[Dataset excerpts]
******************************
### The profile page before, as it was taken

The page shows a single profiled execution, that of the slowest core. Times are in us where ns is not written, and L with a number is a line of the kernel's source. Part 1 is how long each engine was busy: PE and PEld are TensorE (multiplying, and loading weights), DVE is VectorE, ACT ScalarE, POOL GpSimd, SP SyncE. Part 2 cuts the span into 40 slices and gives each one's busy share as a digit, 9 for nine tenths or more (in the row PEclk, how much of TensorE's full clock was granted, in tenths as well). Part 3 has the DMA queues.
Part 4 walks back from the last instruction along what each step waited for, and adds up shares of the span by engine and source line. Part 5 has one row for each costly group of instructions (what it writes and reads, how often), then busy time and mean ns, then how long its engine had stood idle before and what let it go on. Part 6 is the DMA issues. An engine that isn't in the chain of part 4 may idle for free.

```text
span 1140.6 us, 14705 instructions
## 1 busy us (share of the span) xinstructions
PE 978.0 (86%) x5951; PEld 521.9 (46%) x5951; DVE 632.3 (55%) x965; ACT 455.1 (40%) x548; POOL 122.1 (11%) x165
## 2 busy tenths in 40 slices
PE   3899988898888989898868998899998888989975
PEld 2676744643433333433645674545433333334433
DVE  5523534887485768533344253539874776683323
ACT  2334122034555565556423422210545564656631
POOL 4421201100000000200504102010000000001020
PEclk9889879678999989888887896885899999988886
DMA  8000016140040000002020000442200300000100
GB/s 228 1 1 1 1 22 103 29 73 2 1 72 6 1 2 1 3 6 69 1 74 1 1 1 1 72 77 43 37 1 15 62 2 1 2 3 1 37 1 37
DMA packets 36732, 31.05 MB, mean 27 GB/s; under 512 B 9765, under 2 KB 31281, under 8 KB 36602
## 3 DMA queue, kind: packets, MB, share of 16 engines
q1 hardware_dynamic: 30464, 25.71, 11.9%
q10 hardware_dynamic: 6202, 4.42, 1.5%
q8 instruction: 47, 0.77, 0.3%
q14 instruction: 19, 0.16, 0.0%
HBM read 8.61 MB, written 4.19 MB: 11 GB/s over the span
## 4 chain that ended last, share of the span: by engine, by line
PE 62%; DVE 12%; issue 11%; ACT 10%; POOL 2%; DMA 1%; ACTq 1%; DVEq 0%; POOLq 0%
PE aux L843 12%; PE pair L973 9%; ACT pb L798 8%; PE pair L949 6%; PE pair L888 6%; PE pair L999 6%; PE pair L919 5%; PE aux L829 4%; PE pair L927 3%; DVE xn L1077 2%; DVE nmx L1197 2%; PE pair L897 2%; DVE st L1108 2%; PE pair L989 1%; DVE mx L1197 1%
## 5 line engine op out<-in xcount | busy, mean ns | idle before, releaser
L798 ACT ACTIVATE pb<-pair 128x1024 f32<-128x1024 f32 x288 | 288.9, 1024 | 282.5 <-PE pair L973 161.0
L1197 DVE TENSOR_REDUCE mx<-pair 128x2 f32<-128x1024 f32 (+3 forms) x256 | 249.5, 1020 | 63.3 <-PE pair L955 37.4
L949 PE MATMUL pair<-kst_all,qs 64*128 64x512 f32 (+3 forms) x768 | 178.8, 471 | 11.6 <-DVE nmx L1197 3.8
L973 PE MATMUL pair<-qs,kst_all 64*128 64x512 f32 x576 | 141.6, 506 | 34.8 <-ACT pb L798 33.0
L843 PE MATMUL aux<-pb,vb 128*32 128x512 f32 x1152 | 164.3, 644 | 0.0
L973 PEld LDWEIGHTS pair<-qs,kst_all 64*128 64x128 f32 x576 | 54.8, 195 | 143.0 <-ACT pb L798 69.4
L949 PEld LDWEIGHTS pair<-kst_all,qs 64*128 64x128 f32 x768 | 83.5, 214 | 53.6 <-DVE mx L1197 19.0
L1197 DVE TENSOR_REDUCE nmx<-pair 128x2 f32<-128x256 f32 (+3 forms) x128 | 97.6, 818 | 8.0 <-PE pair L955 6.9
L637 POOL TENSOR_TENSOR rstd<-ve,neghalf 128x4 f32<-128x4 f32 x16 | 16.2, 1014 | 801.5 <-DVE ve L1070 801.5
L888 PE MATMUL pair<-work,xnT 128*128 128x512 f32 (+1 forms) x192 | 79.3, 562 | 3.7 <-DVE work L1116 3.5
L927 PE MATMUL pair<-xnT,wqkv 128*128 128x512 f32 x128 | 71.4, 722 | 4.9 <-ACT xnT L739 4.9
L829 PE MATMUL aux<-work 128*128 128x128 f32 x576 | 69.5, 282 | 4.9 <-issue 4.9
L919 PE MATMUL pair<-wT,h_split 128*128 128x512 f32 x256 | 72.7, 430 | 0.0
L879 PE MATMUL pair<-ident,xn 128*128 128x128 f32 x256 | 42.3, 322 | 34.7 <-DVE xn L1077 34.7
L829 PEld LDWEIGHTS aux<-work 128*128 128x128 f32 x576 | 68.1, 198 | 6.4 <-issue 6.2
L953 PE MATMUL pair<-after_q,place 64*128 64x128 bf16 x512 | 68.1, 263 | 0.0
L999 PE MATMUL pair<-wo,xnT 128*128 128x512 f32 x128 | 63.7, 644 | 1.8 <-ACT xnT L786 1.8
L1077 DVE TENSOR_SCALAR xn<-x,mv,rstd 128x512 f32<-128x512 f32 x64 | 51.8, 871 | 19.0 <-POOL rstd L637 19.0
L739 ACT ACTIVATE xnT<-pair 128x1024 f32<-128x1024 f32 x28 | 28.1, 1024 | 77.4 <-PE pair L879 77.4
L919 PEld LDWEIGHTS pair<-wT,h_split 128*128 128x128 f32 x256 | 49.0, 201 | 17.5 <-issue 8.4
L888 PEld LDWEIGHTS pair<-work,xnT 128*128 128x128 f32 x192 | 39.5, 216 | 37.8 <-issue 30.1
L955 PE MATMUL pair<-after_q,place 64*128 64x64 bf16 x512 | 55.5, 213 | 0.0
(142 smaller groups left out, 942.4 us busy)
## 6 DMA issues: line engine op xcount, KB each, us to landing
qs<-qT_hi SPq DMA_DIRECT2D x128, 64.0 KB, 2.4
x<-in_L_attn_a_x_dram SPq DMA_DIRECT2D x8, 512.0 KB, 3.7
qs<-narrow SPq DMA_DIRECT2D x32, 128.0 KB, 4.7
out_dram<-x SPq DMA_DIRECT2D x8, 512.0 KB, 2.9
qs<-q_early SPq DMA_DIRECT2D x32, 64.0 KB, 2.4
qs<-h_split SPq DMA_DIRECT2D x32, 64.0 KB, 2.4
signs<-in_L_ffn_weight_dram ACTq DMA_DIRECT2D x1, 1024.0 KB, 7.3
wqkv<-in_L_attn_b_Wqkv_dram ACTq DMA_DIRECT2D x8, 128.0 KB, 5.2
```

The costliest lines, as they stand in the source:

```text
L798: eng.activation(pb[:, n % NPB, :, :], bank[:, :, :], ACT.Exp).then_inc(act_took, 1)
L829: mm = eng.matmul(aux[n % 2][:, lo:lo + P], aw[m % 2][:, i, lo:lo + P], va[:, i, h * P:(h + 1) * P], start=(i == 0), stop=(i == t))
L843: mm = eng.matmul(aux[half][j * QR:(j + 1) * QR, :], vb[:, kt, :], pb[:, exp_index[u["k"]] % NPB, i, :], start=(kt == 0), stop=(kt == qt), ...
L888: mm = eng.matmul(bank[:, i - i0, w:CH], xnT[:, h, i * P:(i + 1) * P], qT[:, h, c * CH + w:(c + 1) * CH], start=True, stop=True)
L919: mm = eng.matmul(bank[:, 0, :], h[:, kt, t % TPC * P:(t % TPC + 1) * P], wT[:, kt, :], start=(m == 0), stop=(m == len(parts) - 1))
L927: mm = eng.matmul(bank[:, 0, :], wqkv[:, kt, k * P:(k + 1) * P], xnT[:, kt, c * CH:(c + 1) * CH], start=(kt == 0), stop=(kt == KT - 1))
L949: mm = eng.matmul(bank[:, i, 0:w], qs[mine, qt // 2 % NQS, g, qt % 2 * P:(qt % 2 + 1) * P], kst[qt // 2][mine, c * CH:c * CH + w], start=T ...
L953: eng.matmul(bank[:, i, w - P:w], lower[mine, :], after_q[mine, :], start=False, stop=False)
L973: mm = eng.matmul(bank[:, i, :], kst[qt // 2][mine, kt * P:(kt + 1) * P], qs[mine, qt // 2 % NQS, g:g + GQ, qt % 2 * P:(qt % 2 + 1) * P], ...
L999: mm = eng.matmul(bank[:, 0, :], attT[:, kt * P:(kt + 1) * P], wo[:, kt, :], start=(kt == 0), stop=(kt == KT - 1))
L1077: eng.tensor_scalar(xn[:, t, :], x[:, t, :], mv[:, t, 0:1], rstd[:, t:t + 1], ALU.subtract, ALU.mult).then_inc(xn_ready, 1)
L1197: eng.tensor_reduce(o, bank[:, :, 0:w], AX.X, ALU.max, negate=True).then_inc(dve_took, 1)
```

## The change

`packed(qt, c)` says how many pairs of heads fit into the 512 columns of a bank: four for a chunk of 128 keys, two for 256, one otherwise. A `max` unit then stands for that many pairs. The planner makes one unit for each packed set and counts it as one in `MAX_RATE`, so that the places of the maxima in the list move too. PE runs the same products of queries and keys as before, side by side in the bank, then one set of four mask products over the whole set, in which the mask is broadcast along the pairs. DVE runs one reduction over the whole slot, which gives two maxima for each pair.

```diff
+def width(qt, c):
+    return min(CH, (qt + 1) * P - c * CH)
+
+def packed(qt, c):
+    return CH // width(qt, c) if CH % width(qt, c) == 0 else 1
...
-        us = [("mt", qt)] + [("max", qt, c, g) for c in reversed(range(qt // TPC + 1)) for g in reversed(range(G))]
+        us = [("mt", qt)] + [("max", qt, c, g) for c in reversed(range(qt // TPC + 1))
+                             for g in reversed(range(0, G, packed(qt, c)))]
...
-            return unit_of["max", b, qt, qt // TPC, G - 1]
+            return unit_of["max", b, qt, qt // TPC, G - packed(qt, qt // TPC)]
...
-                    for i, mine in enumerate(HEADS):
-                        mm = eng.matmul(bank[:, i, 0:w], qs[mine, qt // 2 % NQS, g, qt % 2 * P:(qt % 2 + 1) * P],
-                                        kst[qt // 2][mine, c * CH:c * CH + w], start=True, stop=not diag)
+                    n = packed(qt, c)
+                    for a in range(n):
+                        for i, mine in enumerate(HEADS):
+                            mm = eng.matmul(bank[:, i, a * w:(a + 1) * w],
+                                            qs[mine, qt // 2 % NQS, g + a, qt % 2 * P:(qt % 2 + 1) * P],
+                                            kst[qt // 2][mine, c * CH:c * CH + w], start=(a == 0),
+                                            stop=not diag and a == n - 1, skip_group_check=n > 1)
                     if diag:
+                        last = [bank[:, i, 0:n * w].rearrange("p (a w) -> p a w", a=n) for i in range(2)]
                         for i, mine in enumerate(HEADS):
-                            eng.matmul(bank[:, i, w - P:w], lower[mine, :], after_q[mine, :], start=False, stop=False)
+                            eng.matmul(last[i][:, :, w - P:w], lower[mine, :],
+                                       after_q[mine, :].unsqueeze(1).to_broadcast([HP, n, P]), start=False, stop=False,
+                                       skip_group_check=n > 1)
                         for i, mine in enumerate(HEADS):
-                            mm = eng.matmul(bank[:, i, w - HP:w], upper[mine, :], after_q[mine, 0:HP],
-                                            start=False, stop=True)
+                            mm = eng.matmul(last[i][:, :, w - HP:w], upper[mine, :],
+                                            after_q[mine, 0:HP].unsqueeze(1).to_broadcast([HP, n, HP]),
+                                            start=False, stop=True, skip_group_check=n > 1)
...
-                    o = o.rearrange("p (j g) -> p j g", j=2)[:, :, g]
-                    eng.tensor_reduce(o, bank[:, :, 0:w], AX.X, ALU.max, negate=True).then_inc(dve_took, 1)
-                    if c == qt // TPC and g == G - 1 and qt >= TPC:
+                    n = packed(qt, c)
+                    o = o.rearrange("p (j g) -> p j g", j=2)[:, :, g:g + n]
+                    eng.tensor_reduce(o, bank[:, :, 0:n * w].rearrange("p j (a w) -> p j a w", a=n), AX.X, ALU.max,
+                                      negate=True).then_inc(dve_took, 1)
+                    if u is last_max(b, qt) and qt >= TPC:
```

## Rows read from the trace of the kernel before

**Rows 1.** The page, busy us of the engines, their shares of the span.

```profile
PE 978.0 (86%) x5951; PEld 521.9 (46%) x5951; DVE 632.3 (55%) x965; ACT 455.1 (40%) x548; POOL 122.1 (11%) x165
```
******************************
■ Task
Report the total of lines above containing the string "rearrange", and write nothing besides it.

■ Expected answer
4